If I understand the above writer correctly, I think what they describe is actually happening in this discussion. People can’t bring themselves to seriously consider the question of whether morality has any foundation, because of the consequences if it hasn’t.
I don’t believe in fundamental moral rights and wrongs because I have never heard a persuasive justification for their existence. I don’t believe in God or his/her/its doings or teachings for the same reason.
I think your belief in a fundamental morality is similar in nature to a belief in God.
If you have a rational justification for your belief in a fundamental morality I would be genuinely pleased to hear it.
Dave2,
You said:
“I’m sorry, but “Who are you to say that p?” is a valueless rhetorical question.
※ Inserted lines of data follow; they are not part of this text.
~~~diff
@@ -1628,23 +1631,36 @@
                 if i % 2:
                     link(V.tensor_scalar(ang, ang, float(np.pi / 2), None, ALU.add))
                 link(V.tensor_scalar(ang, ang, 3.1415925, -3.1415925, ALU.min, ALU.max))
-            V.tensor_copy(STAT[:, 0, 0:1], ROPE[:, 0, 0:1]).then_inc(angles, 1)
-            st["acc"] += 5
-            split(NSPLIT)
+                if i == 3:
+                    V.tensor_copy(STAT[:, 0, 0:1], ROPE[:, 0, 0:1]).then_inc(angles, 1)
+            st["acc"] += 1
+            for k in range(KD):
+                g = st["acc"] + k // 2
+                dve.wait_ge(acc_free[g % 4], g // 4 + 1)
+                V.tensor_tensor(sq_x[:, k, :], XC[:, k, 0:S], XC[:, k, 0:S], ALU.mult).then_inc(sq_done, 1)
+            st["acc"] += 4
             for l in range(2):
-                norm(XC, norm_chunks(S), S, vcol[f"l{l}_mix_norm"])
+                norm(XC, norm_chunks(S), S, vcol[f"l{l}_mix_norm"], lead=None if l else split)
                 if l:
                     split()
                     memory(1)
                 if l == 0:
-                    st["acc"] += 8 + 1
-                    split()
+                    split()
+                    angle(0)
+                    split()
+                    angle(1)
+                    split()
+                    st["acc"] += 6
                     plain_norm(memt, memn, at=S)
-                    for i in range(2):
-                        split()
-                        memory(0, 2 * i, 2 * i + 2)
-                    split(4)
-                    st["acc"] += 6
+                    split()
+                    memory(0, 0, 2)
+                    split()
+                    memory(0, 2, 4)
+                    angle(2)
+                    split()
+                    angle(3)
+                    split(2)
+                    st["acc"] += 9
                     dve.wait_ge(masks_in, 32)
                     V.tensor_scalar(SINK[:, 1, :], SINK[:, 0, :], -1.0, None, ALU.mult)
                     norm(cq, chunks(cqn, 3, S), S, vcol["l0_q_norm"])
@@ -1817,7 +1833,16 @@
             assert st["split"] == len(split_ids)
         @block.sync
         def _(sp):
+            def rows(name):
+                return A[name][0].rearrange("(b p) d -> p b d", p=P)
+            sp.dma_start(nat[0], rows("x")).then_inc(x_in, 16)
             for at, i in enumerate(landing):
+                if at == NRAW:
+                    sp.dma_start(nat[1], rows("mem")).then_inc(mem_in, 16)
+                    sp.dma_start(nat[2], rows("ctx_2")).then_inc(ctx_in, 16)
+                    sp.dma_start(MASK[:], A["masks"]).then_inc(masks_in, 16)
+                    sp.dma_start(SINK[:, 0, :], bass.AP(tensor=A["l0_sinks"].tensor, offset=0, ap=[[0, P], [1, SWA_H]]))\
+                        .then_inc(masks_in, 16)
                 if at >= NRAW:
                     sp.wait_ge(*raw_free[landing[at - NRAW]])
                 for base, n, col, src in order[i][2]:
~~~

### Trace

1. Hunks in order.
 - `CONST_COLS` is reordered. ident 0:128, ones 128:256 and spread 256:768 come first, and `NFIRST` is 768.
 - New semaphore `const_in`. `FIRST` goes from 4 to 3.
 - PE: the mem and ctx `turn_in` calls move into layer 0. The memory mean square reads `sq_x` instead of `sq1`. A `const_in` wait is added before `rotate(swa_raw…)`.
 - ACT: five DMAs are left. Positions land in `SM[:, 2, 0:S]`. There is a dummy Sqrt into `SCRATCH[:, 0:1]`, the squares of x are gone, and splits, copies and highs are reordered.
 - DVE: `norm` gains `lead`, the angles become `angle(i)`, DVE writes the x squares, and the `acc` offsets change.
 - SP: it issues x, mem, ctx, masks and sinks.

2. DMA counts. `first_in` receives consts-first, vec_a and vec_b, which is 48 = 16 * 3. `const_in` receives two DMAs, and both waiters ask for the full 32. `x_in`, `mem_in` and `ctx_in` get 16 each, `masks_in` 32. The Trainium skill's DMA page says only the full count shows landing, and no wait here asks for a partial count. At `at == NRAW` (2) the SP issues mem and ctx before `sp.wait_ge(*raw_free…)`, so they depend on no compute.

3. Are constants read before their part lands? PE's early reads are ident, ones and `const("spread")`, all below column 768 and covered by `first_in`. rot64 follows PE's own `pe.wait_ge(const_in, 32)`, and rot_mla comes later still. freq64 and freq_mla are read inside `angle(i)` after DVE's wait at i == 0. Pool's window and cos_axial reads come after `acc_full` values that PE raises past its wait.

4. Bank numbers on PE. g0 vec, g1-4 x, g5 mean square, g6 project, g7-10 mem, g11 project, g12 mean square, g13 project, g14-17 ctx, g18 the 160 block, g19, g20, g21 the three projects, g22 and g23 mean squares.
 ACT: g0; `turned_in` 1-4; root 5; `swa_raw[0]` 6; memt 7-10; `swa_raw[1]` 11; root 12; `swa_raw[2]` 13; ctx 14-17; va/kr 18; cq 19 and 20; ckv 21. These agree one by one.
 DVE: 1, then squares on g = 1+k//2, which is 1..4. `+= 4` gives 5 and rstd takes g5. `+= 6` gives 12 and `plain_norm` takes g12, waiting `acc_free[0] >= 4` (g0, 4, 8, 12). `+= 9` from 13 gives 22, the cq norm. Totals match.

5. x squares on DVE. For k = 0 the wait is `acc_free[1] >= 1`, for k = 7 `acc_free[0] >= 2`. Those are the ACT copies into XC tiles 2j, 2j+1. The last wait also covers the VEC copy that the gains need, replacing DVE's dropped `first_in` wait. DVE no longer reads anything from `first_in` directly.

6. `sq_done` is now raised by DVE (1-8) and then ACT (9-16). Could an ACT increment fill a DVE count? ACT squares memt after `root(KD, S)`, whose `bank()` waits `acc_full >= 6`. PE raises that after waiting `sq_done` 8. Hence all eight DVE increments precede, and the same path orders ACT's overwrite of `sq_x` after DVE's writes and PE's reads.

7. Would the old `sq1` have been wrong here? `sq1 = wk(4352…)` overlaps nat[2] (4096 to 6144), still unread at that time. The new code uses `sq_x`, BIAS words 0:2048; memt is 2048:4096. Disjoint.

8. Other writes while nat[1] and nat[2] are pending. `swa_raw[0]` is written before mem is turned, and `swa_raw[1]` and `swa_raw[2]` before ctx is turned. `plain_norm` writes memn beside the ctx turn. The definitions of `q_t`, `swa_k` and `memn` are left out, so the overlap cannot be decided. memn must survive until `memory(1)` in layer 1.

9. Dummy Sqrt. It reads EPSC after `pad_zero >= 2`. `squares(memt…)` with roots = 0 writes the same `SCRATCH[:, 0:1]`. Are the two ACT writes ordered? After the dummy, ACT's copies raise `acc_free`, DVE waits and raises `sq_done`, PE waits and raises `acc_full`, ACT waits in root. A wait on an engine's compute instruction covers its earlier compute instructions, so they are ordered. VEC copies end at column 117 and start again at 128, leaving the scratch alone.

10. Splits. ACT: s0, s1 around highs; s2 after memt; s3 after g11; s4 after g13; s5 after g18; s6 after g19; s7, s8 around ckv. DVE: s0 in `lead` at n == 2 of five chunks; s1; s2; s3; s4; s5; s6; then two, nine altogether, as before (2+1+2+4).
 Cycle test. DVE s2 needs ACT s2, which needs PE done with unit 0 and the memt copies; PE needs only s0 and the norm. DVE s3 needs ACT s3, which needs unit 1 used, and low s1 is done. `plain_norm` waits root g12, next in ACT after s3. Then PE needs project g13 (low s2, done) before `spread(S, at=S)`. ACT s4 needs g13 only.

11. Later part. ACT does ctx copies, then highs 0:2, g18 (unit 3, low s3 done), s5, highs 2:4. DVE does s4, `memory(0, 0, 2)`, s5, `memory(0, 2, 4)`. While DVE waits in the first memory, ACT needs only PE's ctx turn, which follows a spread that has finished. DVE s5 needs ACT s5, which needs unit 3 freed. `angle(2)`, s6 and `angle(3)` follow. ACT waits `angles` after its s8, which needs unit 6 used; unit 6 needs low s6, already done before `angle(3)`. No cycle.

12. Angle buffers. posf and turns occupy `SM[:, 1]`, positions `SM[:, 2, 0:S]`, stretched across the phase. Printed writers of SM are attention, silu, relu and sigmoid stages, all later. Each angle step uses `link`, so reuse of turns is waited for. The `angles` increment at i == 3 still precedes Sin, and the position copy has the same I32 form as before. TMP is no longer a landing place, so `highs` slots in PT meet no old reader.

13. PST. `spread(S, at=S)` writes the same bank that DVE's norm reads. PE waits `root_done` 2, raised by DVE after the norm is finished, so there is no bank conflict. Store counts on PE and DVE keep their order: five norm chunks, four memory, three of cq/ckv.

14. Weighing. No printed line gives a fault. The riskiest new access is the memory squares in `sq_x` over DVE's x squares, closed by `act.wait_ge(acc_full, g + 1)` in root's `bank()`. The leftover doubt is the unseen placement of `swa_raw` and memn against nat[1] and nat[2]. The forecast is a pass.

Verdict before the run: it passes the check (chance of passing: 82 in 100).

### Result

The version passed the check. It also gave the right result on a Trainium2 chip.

It offers no evidence against p, no evidence for p, no reason for thinking anything at all. It is just a sneer, with no actual point to it.
Or, if you think there is an actual point to be made, then please please make it.”
You’re the second one to say something like this. I don’t agree with you. If I had simply asked “who are you..?” it might have been a rhetorical sneer, but I also asked “who am I to make this judgement?”. The question I am asking is, what is it about me, you and our society, that entitles us to over-rule the judgements of other people and their societies.
You said:
“I don’t see what the Tanna case is supposed to establish. I mean, yes, different cultures have different practices. That is true. But, from that fact, absolutely nothing follows about morality. Knowing about the Tanna case tells us absolutely nothing about whether it is wrong to deprive women of education.”
What the Tanna case establishes is that different cultures have not just different practices but also different moralities. The Tanna deprive everybody in their society of education, not just women, and they regard that as a moral action. They want to live in the way they did before they were contacted by the outside world. They seemed happy with their lives, they were shown my society and they didn’t want it.
So what entitles me or you to say that they must accept our morality?
You said:
“* A moral claim must be universally accepted in order to be true.
Is that your thesis? “
No, I think none of them are true.
Kees, don’t just keep repeating your own aphorisms, answer the questions we’ve asked you.
Kees: “If you have a rational justification for your belief in a fundamental morality I would be genuinely pleased to hear it.”
I have such a justification, and I will give you the pleasure you anticipate of reading it; when you answer my simple questions. Otherwise you are just playing a troll’s game.
I’m sorry Ian, OB, I really thought I had answered your questions, which ones do you think still need answering?
Oh for heaven’s sake, Kees, I can see a slew of unanswered questions just by scrolling up with my eyes half-open. This does look like trolling.
Answer the question I asked you on the UDHR thread, for a start.
Kees: Those in my post of 2009-02-27 – 13:11:13.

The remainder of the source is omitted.